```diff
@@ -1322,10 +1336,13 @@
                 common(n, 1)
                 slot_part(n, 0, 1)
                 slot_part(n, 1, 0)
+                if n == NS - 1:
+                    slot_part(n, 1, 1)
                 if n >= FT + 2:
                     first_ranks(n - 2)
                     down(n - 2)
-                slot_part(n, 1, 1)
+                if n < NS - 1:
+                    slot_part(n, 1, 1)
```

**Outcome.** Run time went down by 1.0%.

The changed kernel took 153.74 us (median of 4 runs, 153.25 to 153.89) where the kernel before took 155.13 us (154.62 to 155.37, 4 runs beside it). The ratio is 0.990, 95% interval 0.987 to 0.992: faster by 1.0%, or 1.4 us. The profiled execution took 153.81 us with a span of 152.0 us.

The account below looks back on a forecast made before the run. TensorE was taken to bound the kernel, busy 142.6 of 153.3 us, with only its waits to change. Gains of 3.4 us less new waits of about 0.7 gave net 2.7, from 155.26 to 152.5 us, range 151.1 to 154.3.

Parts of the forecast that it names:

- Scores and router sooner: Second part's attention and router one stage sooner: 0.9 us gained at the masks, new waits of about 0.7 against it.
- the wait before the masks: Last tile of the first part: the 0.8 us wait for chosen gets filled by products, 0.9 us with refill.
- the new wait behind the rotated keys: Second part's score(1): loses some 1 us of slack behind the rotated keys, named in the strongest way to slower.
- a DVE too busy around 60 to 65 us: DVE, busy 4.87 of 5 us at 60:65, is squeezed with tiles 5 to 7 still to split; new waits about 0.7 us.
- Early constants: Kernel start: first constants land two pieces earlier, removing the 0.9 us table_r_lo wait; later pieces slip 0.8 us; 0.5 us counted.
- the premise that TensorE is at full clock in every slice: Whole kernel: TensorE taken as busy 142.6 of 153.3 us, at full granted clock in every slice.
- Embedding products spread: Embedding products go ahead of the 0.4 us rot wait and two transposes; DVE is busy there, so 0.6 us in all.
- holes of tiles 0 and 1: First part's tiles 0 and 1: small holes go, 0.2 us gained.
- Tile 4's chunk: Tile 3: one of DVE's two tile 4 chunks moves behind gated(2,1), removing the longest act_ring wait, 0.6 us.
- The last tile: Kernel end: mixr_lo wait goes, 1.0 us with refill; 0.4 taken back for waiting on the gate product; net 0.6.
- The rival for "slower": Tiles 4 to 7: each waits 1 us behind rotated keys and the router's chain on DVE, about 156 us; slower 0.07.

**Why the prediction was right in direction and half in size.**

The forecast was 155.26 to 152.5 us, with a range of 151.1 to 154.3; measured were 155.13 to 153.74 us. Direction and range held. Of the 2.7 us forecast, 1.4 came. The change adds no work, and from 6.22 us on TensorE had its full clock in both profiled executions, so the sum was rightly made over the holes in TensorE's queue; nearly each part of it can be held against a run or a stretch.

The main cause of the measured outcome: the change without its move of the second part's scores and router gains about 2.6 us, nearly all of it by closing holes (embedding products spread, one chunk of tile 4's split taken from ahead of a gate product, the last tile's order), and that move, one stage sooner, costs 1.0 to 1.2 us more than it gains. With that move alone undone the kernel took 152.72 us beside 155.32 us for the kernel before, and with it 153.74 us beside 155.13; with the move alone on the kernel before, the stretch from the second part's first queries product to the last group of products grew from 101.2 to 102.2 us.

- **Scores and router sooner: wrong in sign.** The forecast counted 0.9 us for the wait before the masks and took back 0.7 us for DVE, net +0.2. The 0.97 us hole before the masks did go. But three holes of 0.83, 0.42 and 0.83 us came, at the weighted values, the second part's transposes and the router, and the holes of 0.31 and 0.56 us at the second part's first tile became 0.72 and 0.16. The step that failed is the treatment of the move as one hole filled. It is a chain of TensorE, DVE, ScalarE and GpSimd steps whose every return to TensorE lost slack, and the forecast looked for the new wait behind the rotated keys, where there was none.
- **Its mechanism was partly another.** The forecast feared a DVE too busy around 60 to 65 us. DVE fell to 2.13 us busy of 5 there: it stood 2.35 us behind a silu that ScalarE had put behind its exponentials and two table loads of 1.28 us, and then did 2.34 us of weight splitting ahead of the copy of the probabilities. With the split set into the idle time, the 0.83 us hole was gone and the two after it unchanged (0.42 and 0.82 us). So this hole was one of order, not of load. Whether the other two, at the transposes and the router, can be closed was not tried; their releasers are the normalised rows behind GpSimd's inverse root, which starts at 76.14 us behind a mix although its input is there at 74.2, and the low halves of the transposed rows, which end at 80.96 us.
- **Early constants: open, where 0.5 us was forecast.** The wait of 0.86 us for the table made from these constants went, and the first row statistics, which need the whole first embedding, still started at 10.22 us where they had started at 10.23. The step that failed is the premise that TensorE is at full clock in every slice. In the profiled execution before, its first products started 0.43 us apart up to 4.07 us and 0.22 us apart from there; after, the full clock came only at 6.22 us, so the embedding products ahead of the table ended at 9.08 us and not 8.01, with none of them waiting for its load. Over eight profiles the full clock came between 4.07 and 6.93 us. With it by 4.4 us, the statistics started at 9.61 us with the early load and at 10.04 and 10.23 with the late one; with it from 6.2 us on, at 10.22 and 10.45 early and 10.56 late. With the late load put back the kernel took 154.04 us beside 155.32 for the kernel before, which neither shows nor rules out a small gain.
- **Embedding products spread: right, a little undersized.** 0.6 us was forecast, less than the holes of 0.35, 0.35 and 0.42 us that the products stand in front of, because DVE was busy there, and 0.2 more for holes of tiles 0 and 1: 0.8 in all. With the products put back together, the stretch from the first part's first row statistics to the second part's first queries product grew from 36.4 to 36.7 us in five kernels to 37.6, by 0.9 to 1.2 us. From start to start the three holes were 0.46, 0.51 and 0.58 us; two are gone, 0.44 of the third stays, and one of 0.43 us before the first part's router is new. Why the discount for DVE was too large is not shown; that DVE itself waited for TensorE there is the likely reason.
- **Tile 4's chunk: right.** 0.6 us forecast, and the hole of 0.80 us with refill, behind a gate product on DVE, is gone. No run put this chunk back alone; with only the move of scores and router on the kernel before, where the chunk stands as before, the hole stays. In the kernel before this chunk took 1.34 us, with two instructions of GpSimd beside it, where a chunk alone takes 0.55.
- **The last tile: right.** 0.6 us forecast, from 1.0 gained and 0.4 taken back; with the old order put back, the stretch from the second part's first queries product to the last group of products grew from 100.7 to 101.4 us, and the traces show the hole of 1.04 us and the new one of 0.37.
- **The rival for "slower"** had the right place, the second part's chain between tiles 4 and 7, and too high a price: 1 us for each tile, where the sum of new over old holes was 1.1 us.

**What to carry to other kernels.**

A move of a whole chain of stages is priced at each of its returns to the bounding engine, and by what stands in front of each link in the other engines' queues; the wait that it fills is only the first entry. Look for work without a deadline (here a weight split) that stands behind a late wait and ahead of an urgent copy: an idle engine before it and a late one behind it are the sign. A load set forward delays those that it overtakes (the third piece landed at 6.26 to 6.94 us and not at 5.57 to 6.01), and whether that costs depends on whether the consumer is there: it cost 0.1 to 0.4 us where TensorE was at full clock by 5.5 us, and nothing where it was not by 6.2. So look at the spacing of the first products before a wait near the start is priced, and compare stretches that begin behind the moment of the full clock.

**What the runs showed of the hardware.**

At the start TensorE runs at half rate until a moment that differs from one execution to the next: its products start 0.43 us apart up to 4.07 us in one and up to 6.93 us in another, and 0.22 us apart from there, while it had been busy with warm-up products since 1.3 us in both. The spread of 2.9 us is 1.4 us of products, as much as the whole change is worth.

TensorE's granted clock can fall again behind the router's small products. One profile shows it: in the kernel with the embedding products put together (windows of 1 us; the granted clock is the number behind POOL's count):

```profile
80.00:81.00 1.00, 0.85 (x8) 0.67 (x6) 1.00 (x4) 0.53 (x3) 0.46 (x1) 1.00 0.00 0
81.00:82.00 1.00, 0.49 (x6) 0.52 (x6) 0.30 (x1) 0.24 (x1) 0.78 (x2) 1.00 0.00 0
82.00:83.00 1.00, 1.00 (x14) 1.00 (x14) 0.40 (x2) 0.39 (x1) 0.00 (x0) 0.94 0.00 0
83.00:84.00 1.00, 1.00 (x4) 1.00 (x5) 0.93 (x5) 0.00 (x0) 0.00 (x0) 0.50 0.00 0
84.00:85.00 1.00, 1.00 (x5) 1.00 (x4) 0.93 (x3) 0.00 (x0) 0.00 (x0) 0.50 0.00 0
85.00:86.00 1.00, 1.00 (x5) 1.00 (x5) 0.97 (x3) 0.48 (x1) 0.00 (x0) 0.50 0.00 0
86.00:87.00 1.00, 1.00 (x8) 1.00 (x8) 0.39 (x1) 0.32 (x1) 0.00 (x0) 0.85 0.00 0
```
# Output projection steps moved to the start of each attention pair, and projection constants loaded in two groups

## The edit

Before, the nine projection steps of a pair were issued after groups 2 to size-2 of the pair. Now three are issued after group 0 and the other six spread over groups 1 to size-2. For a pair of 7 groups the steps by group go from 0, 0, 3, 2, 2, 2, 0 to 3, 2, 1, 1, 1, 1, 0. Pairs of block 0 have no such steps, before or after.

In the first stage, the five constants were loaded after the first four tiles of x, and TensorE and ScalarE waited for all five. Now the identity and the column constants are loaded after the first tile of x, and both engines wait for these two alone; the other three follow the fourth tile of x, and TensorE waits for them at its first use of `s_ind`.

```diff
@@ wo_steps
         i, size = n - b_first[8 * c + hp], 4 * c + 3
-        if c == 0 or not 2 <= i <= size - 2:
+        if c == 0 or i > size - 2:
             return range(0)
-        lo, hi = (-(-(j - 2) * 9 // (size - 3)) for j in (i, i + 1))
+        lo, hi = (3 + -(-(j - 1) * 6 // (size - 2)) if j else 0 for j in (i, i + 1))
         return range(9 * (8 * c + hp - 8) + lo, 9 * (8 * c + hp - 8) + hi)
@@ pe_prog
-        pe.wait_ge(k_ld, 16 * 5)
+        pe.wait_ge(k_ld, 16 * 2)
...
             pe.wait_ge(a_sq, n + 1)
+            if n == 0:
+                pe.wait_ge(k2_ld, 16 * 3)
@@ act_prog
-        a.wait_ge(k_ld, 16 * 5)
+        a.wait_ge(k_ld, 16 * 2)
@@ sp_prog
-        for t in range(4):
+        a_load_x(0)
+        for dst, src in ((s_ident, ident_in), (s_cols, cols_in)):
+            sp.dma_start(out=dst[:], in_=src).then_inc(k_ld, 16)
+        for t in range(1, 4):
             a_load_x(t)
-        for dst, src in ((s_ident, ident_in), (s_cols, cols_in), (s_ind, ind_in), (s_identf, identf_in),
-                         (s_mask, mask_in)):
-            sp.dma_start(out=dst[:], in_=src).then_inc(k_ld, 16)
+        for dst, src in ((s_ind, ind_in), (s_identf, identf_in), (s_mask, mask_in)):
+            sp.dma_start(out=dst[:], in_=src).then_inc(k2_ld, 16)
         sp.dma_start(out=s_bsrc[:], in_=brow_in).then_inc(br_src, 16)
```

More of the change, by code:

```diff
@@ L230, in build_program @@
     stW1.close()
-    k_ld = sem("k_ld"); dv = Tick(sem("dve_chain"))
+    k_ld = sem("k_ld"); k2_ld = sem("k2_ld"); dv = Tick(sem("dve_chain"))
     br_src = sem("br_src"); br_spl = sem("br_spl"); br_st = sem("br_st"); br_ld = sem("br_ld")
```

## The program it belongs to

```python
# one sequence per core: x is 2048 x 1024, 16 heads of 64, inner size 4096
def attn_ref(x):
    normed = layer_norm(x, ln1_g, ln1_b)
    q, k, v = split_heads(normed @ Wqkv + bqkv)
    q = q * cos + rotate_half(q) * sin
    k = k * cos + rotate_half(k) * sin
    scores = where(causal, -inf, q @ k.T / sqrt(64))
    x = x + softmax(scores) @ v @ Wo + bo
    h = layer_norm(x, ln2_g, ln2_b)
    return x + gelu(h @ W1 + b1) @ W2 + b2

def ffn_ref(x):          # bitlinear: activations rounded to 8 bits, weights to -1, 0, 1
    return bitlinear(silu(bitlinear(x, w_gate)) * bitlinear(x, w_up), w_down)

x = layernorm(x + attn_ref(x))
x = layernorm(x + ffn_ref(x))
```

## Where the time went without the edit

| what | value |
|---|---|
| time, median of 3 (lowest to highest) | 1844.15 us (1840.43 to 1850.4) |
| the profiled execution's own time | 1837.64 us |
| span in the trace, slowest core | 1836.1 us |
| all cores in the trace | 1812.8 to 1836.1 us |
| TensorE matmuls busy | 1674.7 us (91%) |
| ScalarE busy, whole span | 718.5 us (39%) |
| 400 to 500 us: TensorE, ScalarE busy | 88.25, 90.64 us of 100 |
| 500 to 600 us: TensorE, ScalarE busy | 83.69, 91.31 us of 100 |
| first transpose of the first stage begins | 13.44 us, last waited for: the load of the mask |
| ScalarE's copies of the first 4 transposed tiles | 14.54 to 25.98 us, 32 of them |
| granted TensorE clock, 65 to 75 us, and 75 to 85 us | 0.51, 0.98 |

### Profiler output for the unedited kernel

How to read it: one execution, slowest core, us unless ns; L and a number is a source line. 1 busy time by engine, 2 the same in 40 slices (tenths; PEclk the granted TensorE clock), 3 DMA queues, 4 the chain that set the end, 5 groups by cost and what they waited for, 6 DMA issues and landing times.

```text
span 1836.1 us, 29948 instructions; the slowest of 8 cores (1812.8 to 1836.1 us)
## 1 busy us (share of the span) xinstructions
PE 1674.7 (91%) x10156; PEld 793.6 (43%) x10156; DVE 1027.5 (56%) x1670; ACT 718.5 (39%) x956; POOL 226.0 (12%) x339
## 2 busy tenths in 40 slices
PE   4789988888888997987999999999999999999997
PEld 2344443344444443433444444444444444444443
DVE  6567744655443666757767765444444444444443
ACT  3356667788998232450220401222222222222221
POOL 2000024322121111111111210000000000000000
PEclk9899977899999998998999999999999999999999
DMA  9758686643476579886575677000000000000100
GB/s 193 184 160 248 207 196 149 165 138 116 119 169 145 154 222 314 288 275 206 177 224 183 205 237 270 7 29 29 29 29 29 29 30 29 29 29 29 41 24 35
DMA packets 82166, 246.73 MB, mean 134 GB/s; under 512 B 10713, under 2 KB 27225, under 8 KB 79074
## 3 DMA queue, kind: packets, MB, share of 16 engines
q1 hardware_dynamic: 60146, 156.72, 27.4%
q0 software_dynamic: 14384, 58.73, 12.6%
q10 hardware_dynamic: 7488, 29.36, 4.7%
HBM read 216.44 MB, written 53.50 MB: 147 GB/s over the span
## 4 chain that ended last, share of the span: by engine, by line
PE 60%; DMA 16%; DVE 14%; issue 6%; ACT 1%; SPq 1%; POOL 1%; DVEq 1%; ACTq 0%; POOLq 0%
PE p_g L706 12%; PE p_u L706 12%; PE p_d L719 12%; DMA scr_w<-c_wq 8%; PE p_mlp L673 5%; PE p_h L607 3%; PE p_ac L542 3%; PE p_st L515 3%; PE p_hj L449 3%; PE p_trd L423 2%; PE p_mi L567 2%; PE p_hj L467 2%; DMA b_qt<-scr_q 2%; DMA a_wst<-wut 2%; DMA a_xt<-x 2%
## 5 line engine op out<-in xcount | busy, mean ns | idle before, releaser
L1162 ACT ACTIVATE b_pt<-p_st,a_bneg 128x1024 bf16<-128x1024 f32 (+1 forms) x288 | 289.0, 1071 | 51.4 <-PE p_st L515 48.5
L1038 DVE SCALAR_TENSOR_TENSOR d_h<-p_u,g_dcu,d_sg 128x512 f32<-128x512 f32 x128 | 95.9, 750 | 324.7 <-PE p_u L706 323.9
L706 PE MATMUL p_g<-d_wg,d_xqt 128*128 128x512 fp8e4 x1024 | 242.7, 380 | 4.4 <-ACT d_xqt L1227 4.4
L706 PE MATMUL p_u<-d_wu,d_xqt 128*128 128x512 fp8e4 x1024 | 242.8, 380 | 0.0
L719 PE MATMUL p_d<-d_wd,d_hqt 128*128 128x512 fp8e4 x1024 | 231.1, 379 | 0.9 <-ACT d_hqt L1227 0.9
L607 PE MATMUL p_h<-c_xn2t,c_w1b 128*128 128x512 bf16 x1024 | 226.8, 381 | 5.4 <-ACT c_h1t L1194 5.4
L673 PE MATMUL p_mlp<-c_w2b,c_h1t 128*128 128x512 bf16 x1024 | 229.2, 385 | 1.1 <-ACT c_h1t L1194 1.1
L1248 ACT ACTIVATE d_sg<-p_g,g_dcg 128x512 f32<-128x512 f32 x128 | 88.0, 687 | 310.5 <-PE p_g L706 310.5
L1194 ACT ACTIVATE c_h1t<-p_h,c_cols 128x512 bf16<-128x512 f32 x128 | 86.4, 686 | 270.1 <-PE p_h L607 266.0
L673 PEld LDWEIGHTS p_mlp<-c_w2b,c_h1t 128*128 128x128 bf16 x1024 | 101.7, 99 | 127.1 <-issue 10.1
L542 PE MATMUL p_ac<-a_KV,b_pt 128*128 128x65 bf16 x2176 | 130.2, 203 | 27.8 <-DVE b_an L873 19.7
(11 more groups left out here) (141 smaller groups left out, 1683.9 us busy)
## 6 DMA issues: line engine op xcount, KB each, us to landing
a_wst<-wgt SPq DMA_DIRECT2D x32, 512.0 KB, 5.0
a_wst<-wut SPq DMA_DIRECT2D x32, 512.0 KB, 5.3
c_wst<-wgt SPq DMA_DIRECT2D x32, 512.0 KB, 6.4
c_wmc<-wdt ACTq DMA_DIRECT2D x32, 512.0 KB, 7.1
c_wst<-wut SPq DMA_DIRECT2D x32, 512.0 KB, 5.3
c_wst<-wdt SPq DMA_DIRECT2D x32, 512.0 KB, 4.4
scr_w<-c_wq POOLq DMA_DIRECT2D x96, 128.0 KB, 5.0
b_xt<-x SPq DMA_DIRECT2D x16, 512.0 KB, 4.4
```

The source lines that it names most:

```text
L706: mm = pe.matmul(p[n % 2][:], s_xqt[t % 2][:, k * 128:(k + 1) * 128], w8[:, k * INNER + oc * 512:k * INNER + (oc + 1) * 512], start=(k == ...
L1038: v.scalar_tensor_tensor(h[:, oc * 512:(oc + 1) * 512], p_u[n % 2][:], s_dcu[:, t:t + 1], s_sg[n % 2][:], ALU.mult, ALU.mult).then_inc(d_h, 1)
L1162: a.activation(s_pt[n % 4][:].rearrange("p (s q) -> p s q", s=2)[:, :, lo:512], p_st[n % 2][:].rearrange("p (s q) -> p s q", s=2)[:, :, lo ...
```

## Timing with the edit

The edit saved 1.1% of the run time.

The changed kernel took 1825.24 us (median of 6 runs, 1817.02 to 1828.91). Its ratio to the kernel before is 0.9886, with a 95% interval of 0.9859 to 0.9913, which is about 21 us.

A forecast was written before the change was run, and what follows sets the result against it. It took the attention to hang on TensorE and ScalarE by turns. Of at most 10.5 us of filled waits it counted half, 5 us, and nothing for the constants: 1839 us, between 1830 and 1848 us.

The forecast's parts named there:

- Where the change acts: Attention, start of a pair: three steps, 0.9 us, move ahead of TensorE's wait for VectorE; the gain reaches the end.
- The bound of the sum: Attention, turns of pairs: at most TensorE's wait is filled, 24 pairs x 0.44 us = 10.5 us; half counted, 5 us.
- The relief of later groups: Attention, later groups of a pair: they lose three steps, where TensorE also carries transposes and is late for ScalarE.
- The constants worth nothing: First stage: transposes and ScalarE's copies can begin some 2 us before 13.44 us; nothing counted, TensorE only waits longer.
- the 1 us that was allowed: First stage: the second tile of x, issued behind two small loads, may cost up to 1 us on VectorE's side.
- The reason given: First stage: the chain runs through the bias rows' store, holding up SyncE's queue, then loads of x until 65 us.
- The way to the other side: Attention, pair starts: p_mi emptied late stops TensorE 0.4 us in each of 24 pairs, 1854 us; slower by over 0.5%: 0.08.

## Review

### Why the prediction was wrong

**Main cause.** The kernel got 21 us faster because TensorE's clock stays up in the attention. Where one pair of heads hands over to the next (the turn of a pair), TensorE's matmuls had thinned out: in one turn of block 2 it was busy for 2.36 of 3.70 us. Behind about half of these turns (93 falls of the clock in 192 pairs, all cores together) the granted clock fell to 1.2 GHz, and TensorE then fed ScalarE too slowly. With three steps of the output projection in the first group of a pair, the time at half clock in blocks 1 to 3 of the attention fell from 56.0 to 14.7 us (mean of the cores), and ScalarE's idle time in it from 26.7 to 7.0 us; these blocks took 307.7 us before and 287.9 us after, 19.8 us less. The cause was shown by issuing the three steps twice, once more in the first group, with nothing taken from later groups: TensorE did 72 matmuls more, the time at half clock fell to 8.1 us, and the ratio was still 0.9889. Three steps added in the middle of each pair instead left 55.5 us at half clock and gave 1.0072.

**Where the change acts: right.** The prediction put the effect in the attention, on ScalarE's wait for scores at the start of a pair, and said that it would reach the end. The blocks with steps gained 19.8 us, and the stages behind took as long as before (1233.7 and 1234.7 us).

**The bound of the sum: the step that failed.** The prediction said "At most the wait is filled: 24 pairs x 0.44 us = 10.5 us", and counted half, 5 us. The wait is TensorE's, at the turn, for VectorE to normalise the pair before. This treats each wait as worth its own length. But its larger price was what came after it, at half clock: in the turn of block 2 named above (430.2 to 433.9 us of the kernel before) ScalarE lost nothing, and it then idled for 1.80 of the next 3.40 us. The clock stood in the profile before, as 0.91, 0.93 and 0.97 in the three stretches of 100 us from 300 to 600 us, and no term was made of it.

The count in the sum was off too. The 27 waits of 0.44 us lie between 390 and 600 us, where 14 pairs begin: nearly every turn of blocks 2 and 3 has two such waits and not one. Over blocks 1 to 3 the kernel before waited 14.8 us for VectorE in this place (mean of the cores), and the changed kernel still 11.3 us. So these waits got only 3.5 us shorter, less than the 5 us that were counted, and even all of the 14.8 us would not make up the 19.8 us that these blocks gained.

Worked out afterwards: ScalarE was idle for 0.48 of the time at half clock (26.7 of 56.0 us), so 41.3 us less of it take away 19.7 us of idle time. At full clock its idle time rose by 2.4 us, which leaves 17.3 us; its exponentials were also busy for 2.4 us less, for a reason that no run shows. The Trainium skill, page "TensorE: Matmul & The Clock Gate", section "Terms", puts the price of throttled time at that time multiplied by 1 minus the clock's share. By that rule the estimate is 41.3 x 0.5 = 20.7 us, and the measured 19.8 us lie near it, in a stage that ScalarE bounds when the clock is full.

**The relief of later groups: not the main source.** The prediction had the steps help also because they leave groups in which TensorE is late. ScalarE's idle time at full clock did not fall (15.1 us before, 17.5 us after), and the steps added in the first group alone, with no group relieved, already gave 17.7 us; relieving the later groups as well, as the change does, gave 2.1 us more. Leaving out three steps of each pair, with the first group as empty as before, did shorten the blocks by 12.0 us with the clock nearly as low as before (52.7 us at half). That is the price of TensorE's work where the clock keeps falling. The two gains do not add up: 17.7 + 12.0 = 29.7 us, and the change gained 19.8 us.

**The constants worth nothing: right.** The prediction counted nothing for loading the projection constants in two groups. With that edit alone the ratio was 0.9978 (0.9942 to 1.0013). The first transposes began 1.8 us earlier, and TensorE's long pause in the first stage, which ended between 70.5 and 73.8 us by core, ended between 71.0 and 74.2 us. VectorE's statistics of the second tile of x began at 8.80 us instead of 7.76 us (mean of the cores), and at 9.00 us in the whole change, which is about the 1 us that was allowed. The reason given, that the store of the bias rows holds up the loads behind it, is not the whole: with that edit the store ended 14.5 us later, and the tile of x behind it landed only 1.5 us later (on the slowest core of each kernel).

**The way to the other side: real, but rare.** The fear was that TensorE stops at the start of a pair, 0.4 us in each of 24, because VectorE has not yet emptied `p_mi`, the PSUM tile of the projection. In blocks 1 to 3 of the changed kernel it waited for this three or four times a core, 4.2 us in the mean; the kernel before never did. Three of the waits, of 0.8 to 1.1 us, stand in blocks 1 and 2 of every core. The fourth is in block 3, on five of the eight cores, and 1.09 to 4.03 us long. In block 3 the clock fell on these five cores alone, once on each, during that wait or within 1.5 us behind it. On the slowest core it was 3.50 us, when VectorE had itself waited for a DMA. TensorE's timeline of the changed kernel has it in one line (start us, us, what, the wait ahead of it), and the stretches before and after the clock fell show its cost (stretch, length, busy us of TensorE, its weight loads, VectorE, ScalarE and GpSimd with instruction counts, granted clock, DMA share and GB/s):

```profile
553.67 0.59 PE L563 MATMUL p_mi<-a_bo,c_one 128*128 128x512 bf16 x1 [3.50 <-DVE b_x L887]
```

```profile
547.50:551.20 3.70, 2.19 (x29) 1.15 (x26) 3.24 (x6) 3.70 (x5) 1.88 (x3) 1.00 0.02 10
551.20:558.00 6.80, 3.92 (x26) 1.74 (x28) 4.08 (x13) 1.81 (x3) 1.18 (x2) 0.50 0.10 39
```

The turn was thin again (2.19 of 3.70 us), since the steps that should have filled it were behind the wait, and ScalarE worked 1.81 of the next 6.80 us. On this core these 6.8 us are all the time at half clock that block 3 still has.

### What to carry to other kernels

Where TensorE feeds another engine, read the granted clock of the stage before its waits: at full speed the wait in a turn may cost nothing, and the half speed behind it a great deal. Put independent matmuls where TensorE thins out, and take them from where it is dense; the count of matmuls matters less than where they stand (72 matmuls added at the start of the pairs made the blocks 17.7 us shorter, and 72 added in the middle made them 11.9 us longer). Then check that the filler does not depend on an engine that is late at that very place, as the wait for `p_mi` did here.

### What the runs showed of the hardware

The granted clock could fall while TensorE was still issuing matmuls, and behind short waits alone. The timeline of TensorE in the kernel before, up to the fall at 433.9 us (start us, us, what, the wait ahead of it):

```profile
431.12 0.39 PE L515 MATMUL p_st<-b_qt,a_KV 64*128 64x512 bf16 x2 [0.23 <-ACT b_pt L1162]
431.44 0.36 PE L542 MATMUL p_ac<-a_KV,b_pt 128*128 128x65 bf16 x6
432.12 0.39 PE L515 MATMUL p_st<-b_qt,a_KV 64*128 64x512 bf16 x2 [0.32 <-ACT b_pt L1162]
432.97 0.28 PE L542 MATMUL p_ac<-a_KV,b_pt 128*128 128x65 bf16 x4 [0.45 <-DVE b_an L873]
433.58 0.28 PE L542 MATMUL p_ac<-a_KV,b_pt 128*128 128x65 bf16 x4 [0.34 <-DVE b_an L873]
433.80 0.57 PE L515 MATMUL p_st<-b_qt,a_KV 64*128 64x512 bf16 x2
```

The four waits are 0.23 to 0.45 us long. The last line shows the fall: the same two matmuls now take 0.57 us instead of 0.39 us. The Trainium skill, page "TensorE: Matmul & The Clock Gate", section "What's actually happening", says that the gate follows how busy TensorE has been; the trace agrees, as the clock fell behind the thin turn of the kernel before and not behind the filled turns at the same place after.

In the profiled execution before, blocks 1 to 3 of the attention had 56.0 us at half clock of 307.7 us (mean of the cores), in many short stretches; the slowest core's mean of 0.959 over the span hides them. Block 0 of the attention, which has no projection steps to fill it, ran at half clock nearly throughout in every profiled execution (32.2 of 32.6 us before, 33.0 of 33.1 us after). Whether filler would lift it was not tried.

########################################

WHAT YOU HAVE TO DO:
Output only an exact transcription of the lines above from the one with "- **Embedding products" up to and including the one with "to other kernels.**".

RESULT FOR THIS TASK:
- **Embedding products spread: right, a little undersized.** 0.6 us was forecast, less than the holes of 0.35, 0.35 and 0.42 us that the products stand in front of, because DVE was busy there, and 0.2 more for holes of tiles 0 and 1: 0.8 in all. With the products put back together, the stretch from the first part's first row statistics to the second part's first queries product grew from 36.4 to 36.7 us in five kernels to 37.6, by 0.9 to 1.2 us. From start to start the three holes were 0.46, 0.51 and 0.58 us; two are gone, 0.44 of the third stays, and one of 0.43 us before the first part's router is new. Why the discount for DVE was too large is not shown; that DVE itself waited for TensorE there is the likely reason.
- **Tile 4's chunk: right.** 0.6 us forecast, and the hole of 0.80 us with refill, behind a gate product on DVE, is gone. No run put this chunk back alone; with only the move of scores and router on the kernel before, where the chunk stands as before, the hole stays. In the kernel before this chunk took 1.34 us, with two instructions of GpSimd beside it, where a chunk alone takes 0.55.
- **The last tile: right.** 0.6 us forecast, from 1.0 gained and 0.4 taken back; with the old order put back, the stretch from the second part's first queries product to the last group of products grew from 100.7 to 101.4 us, and the traces show the hole of 1.04 us and the new one of 0.37.
- **The rival for "slower"** had the right place, the second part's chain between tiles 4 and 7, and too high a price: 1 us for each tile, where the sum of new over old holes was 1.1 us.

**What to carry to other kernels.**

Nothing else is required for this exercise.